Study design: Controlled, randomised, prospective, and double-blind trial. Place and Duration of the Study: Department of Gynaecology, Giresun Gynaecology and Children's Diseases Training and Research Hospital, Giresun, Turkiye, from November 2023 to April 2024.
Methodology: A total of 48 participants were randomly assigned to two groups: Group M (magnesium sulfate infusion) and Group N (placebo). Participants in Group M were administered a bolus 20 mg/kg MgSO4 in 100 mL of saline over 15 minutes prior to induction, followed by 20 mg/kg/h until skin closure. Participants in Group N received an equivalent volume of saline. The primary outcome was total opioid consumption within the first 24 hours, while secondary outcomes included pain scores, remifentanil use, haemodynamic parameters, and adverse effects.
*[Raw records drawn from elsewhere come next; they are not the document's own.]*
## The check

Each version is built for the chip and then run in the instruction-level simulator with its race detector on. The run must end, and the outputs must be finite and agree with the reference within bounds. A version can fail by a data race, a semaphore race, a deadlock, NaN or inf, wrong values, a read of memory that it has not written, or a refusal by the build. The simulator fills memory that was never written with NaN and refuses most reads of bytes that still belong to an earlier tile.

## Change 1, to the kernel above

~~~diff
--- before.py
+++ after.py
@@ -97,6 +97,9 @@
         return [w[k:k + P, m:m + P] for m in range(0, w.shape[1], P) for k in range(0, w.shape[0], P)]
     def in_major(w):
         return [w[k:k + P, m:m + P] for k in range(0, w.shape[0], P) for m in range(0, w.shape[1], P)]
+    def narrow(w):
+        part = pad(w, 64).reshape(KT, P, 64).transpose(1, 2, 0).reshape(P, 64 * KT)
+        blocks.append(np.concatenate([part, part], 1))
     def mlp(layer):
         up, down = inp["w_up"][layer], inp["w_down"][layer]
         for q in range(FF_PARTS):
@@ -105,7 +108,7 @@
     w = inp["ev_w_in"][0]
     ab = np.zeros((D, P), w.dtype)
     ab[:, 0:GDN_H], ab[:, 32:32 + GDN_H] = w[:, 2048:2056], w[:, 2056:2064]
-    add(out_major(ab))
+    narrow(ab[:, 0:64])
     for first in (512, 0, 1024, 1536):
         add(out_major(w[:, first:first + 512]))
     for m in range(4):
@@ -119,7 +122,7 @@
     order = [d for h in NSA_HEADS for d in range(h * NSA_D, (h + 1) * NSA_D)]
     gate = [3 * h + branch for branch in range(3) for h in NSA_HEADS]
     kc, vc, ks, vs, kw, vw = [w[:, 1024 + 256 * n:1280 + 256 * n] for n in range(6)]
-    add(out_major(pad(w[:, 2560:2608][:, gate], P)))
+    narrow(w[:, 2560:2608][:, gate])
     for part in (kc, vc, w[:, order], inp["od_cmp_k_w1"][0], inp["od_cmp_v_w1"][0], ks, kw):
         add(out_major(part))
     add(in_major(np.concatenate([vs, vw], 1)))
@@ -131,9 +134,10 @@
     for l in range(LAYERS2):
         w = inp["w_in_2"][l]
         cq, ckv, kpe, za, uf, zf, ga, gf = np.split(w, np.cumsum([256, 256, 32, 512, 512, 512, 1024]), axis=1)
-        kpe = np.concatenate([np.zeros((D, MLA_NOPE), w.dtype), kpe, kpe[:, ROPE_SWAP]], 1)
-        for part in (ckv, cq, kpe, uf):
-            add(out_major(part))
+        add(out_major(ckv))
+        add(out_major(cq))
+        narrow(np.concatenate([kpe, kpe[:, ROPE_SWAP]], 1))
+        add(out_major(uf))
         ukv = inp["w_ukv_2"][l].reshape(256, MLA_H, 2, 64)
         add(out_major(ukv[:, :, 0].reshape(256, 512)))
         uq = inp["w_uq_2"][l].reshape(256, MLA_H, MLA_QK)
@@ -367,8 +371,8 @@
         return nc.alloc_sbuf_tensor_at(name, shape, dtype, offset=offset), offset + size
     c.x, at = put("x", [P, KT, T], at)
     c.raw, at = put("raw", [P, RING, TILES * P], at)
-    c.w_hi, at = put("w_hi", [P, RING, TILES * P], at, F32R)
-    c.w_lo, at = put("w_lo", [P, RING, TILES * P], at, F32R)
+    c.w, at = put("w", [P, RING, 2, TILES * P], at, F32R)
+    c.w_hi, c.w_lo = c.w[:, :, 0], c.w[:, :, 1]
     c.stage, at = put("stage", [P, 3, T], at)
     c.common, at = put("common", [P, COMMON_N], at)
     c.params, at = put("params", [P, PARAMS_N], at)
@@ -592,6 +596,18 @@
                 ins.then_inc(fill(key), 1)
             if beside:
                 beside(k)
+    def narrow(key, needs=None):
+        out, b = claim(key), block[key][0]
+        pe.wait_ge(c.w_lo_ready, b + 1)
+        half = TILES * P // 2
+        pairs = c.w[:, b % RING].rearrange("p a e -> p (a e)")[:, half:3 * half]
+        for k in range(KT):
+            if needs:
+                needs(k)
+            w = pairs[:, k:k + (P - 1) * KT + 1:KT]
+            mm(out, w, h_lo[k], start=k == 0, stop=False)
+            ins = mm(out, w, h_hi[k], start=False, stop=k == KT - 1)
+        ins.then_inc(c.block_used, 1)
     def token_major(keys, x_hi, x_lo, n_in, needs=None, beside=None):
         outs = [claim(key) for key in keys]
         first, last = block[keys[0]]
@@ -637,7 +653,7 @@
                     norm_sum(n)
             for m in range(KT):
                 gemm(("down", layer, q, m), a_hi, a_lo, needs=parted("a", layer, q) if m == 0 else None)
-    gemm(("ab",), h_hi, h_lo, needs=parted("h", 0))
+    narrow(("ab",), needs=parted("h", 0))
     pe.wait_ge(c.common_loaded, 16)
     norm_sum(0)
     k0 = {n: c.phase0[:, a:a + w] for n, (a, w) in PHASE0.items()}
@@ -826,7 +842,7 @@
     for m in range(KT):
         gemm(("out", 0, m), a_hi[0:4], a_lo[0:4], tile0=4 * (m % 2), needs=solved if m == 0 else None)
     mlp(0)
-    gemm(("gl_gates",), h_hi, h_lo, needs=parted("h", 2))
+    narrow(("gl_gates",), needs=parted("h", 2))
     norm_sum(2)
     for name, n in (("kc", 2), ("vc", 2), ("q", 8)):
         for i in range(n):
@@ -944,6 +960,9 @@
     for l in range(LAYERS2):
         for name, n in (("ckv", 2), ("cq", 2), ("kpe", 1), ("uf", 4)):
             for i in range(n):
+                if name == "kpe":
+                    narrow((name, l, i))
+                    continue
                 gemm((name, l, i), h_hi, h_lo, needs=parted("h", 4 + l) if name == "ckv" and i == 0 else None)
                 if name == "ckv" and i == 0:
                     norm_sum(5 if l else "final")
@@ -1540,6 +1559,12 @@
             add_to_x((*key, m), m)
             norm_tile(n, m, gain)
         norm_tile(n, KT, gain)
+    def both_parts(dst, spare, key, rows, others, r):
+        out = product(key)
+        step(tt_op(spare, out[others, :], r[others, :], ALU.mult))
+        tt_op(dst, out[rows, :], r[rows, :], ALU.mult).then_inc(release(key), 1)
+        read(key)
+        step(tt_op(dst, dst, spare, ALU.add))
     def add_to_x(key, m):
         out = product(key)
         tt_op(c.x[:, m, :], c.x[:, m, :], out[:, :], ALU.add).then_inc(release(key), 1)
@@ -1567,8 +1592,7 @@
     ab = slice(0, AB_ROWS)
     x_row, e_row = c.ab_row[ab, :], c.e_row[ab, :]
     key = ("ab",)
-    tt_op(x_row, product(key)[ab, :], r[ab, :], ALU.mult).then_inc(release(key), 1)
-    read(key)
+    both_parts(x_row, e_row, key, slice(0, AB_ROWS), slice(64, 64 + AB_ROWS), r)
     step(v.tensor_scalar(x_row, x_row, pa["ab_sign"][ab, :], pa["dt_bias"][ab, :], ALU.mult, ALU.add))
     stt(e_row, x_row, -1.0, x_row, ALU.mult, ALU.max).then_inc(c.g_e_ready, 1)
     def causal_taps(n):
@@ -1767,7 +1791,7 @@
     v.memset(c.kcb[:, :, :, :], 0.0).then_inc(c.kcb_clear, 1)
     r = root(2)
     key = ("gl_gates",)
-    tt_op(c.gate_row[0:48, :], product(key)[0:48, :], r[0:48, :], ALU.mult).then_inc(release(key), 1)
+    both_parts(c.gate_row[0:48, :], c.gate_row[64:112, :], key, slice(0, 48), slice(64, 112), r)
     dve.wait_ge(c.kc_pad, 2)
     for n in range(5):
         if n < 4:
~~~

Results: Postoperative opioid consumption during the first 24 hours was significantly lower in Group M (35.6 ± 15.2 mg) compared to Group N (44.9 ± 14.1 mg), with a p-value of 0.032. Pain scores were also significantly lower in Group M at 24 hours (p = 0.008) at rest, at 4 hours (p = 0.022), and 6 hours (p = 0.041) during movement. No significant differences were observed in remifentanil consumption, haemodynamic parameters, sedation levels, or nausea between the two groups.
Conclusion: The intraoperative administration of magnesium sulphate significantly reduced opioid consumption and pain scores following abdominal hysterectomy. These findings support its use within multimodal analgesia strategies.